* _ABOUT THIS EXERCISE_:
Using the records below, output the stretch that opens with the line containing "elif n < TOPK" and closes with the line containing "increments this semaphore.", exactly and including both lines, with nothing more.
BEGIN EXERCISE INPUT
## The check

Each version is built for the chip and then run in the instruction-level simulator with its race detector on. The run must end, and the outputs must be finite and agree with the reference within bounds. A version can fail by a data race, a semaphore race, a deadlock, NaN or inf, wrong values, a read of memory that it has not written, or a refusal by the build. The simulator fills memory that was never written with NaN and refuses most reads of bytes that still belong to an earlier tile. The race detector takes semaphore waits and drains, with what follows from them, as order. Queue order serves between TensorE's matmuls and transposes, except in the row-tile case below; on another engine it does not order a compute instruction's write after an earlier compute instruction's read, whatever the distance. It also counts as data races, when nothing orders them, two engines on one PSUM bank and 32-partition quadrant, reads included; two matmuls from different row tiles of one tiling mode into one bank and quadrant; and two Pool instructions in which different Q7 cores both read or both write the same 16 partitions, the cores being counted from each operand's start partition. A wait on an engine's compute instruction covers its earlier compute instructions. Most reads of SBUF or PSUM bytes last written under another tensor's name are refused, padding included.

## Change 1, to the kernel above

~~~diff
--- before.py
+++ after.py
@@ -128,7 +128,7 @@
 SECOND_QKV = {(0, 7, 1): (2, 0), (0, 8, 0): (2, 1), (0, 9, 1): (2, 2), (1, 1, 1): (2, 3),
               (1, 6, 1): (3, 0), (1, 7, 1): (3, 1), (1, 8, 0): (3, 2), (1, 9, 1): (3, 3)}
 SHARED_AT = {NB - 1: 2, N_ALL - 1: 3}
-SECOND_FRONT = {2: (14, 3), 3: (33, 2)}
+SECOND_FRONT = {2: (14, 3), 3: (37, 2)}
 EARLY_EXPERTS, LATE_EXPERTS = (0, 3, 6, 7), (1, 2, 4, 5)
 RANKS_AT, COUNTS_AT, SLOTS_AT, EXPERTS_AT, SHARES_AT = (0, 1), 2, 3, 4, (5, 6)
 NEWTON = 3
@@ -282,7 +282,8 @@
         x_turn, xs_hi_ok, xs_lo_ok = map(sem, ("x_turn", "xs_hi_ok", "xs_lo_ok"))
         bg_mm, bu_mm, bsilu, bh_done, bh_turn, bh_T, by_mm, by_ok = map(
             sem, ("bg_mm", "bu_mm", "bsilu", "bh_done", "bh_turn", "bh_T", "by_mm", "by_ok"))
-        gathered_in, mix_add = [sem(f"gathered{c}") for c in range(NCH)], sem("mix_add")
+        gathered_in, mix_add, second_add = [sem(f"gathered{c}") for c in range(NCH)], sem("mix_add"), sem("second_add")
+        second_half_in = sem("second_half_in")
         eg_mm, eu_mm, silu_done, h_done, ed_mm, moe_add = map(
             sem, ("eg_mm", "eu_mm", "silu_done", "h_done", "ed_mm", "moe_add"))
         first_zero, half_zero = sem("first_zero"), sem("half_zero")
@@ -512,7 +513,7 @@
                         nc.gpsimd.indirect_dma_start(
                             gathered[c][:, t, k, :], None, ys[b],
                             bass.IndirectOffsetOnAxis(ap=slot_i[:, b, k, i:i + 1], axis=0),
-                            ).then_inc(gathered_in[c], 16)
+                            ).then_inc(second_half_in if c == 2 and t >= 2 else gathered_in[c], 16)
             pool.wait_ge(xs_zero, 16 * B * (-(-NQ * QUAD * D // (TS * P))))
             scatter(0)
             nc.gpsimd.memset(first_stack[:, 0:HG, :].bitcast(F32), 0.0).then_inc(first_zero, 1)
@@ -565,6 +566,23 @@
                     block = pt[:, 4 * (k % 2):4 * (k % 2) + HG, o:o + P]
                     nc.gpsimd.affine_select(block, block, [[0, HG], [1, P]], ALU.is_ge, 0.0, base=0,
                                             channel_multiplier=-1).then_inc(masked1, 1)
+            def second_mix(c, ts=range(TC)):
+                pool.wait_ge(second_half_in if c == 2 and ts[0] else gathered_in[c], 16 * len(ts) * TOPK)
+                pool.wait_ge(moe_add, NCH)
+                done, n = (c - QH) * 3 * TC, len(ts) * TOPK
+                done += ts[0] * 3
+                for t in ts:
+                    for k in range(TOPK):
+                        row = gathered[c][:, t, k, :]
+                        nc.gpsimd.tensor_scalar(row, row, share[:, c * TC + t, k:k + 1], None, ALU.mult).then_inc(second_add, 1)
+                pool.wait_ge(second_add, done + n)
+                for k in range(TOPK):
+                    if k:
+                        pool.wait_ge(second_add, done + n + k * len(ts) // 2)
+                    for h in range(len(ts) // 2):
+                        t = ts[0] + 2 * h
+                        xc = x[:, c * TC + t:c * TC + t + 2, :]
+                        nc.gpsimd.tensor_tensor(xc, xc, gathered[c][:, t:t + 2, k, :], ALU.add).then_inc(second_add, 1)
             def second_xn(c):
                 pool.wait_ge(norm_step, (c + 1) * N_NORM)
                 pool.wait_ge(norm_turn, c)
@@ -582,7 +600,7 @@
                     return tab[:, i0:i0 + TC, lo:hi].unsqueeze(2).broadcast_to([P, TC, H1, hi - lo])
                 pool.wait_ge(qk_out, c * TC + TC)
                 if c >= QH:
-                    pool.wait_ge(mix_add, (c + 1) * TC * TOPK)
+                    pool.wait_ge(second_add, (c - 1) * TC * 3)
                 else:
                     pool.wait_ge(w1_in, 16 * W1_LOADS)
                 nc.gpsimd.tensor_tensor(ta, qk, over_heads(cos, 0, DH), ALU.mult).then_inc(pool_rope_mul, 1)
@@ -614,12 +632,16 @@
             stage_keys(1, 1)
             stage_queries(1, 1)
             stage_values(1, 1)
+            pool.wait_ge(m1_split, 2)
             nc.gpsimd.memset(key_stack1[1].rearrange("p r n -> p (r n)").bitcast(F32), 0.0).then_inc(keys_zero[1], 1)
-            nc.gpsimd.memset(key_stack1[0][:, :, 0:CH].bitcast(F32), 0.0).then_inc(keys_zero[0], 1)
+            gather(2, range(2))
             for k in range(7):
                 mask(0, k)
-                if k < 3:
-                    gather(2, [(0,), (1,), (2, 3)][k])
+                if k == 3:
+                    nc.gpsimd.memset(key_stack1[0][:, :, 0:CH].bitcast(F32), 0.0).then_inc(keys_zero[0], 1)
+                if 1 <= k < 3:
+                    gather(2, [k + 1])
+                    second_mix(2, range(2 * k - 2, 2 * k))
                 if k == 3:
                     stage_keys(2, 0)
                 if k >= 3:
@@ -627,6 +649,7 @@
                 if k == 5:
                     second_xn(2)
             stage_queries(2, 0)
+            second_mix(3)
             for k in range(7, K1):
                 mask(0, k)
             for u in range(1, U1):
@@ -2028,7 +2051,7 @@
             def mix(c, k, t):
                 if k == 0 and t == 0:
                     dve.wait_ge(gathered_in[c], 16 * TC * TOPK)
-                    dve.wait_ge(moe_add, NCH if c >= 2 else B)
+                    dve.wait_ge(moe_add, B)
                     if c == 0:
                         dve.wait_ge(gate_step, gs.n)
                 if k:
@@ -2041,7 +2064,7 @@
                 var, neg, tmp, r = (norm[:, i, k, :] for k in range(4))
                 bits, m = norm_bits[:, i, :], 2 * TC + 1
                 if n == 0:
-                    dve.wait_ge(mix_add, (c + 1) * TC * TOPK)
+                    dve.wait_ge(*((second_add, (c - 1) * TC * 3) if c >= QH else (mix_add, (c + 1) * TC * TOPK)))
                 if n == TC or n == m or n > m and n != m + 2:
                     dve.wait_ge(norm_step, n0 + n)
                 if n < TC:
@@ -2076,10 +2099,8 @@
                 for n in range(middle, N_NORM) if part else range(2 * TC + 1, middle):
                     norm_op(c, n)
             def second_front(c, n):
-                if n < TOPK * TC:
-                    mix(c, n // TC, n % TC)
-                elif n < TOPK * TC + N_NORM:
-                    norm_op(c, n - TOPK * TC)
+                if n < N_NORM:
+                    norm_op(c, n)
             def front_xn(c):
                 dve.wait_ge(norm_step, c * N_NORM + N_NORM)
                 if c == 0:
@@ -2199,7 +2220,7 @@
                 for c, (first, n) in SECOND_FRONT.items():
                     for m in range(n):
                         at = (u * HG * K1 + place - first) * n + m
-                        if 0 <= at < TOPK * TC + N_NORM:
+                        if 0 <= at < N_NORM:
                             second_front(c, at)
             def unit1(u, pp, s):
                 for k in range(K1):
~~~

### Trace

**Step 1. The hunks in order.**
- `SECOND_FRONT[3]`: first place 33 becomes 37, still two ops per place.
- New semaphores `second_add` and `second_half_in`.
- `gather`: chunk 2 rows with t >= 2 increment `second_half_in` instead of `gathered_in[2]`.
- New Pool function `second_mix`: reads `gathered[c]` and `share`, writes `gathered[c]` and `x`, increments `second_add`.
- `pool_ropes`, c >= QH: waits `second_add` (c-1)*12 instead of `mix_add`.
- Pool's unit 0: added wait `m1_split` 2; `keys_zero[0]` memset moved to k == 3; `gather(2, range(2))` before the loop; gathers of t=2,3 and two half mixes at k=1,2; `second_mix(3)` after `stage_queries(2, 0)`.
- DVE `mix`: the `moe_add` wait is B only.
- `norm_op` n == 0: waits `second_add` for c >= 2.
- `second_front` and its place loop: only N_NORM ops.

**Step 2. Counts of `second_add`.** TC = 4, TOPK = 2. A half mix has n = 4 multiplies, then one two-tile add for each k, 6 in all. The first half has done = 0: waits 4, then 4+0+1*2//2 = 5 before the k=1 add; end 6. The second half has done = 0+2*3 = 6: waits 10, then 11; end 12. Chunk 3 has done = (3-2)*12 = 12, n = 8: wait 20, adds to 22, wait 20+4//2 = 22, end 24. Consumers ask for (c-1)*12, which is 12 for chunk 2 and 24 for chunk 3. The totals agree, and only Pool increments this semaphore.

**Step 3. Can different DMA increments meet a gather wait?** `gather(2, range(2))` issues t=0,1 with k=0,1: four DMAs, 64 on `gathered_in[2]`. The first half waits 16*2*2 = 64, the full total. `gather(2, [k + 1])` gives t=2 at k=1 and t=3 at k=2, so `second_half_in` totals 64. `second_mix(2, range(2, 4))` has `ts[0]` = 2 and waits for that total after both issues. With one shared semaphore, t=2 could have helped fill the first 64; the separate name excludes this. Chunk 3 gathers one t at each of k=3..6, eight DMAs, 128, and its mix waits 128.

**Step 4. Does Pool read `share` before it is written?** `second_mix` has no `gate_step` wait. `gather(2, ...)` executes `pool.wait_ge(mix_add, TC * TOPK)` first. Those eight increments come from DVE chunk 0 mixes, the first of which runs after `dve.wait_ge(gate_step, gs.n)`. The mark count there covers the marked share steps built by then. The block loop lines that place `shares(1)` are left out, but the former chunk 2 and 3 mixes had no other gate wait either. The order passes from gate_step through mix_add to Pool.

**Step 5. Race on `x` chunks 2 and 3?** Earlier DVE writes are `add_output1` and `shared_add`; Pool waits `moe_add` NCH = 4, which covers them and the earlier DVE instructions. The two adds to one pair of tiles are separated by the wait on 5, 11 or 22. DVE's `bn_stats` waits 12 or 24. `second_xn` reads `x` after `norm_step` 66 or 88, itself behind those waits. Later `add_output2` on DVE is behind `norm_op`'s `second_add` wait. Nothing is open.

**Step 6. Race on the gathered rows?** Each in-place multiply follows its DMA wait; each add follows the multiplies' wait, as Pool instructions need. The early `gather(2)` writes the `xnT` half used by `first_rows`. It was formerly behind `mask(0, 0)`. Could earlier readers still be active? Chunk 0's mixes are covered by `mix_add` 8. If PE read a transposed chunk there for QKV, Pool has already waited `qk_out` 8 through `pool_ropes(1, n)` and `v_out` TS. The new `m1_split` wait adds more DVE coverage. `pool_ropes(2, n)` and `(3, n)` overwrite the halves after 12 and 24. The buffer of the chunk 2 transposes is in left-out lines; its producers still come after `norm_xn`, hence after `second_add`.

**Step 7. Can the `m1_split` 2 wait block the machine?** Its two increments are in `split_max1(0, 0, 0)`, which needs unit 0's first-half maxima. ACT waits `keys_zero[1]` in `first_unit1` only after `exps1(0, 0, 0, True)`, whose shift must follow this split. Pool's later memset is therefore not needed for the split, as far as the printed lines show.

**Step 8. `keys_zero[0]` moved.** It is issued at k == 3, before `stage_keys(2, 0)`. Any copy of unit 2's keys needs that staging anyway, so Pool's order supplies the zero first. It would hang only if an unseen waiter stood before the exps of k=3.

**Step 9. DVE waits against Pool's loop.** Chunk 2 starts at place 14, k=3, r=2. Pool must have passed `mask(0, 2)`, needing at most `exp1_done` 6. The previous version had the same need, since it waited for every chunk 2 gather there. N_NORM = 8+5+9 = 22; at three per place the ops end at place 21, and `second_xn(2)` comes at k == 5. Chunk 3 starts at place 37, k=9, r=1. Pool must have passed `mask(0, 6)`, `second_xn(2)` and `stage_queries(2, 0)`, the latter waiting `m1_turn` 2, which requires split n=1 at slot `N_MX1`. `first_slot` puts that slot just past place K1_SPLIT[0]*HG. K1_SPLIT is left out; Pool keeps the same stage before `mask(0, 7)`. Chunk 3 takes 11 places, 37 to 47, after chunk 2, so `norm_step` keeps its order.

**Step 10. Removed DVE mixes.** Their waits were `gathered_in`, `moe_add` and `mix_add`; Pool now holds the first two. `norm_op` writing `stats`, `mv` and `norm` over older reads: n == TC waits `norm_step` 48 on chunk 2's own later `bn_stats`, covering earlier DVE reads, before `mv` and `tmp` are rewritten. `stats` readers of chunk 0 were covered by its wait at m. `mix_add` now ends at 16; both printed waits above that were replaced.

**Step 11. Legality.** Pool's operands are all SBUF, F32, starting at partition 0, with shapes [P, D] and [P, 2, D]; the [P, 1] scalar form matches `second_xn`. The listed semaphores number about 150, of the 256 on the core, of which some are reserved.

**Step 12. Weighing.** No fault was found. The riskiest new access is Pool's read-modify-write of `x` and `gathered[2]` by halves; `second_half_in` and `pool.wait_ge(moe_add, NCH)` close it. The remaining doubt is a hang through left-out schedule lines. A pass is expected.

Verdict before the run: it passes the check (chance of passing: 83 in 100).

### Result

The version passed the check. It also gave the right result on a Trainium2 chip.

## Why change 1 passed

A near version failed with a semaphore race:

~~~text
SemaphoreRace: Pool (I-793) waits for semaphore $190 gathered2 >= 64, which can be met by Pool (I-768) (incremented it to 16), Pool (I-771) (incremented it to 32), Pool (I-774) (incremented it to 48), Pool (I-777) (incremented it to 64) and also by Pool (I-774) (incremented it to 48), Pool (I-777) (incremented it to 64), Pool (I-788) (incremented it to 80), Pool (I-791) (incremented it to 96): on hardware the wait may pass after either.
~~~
END EXERCISE INPUT
* _ANSWER SECTION_:
-                elif n < TOPK * TC + N_NORM:
-                    norm_op(c, n - TOPK * TC)
+                if n < N_NORM:
+                    norm_op(c, n)
             def front_xn(c):
                 dve.wait_ge(norm_step, c * N_NORM + N_NORM)
                 if c == 0:
@@ -2199,7 +2220,7 @@
                 for c, (first, n) in SECOND_FRONT.items():
                     for m in range(n):
                         at = (u * HG * K1 + place - first) * n + m
-                        if 0 <= at < TOPK * TC + N_NORM:
+                        if 0 <= at < N_NORM:
                             second_front(c, at)
             def unit1(u, pp, s):
                 for k in range(K1):
~~~

### Trace

**Step 1. The hunks in order.**
- `SECOND_FRONT[3]`: first place 33 becomes 37, still two ops per place.
- New semaphores `second_add` and `second_half_in`.
- `gather`: chunk 2 rows with t >= 2 increment `second_half_in` instead of `gathered_in[2]`.
- New Pool function `second_mix`: reads `gathered[c]` and `share`, writes `gathered[c]` and `x`, increments `second_add`.
- `pool_ropes`, c >= QH: waits `second_add` (c-1)*12 instead of `mix_add`.
- Pool's unit 0: added wait `m1_split` 2; `keys_zero[0]` memset moved to k == 3; `gather(2, range(2))` before the loop; gathers of t=2,3 and two half mixes at k=1,2; `second_mix(3)` after `stage_queries(2, 0)`.
- DVE `mix`: the `moe_add` wait is B only.
- `norm_op` n == 0: waits `second_add` for c >= 2.
- `second_front` and its place loop: only N_NORM ops.

**Step 2. Counts of `second_add`.** TC = 4, TOPK = 2. A half mix has n = 4 multiplies, then one two-tile add for each k, 6 in all. The first half has done = 0: waits 4, then 4+0+1*2//2 = 5 before the k=1 add; end 6. The second half has done = 0+2*3 = 6: waits 10, then 11; end 12. Chunk 3 has done = (3-2)*12 = 12, n = 8: wait 20, adds to 22, wait 20+4//2 = 22, end 24. Consumers ask for (c-1)*12, which is 12 for chunk 2 and 24 for chunk 3. The totals agree, and only Pool increments this semaphore.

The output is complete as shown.